Information technology consultancy UXC Limited (ASX: UXC) is on a comeback trail with the stock surging to a near 10-month high after management announced a raft of new contract wins that are worth in excess of $100 million.
We are likely to see consensus upgrades on the back of the news as analysts have forecast little growth for the stock in the current financial year due to its cloudy outlook and worries about the group's lack of organic growth.
This is why today's announcement is so significant, and the message wasn't lost on the market with the stock surging 9.2% to 89 cents a share. This takes its share price gain to 18.7% for the past year, which is nearly 24% ahead of the S&P/ASX 200 Info Tech Index (Index: ^AXIJ) (ASX: XIJ).
UXC said it had won five contracts that includes deals with Transpower New Zealand, an unnamed "global listed beverage company", water treatment and chemical distributor Ixom, a NSW government agency and an Australian based construction company.
The work involves implementing or maintaining databases and enterprise resource planning systems, or technical support.
More than 60% of the value of the contracts represents new customer revenue streams and UXC believes there is further cross selling opportunities to the new contract wins.
While UXC is expected to meet consensus earnings per share (EPS) of around 6.3 cents for 2014-15, analysts have only penciled in a 6.4% increase in EPS to 6.7 cents for the current financial year on the back of an expected 4.5% increase in revenue to around $720 million.
Any increase in sales will have a larger impact on UXC's bottom line due to its operating leverage and I think the stock is heading above $1.
At a dollar, I suspect the stock will still be on an undemanding price-earnings multiple of under 15x for 2015-16 (post consensus upgrade) and it will still be yielding over 7% when franking credits are included.
UXC will post its full year result on August 20.
UXC isn't the only IT consultancy to deliver good news to shareholders.
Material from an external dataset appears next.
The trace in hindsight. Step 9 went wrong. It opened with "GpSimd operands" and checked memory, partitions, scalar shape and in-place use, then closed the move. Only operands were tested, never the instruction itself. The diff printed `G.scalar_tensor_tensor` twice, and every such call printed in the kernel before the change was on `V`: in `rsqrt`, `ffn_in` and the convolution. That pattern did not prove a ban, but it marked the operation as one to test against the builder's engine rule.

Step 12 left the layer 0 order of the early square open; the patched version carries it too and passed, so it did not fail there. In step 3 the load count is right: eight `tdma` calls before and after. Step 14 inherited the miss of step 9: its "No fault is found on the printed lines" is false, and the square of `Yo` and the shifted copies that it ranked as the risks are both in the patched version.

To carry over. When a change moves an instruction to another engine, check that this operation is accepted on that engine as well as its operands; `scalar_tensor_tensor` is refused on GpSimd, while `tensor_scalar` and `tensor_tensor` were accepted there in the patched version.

Data#3 Limited (ASX: DTL) also shot the lights out with its pleasing market update last week. You can read what my colleague Ryan Newman had to say about the announcement here.
I am expecting UXC to generate a total return of around 20% over the next 12 months. That may not seem like much to some and those looking for a bigger bang should sign up below for a free report from the Motley Fool on the best small cap stocks to own for 2015-16.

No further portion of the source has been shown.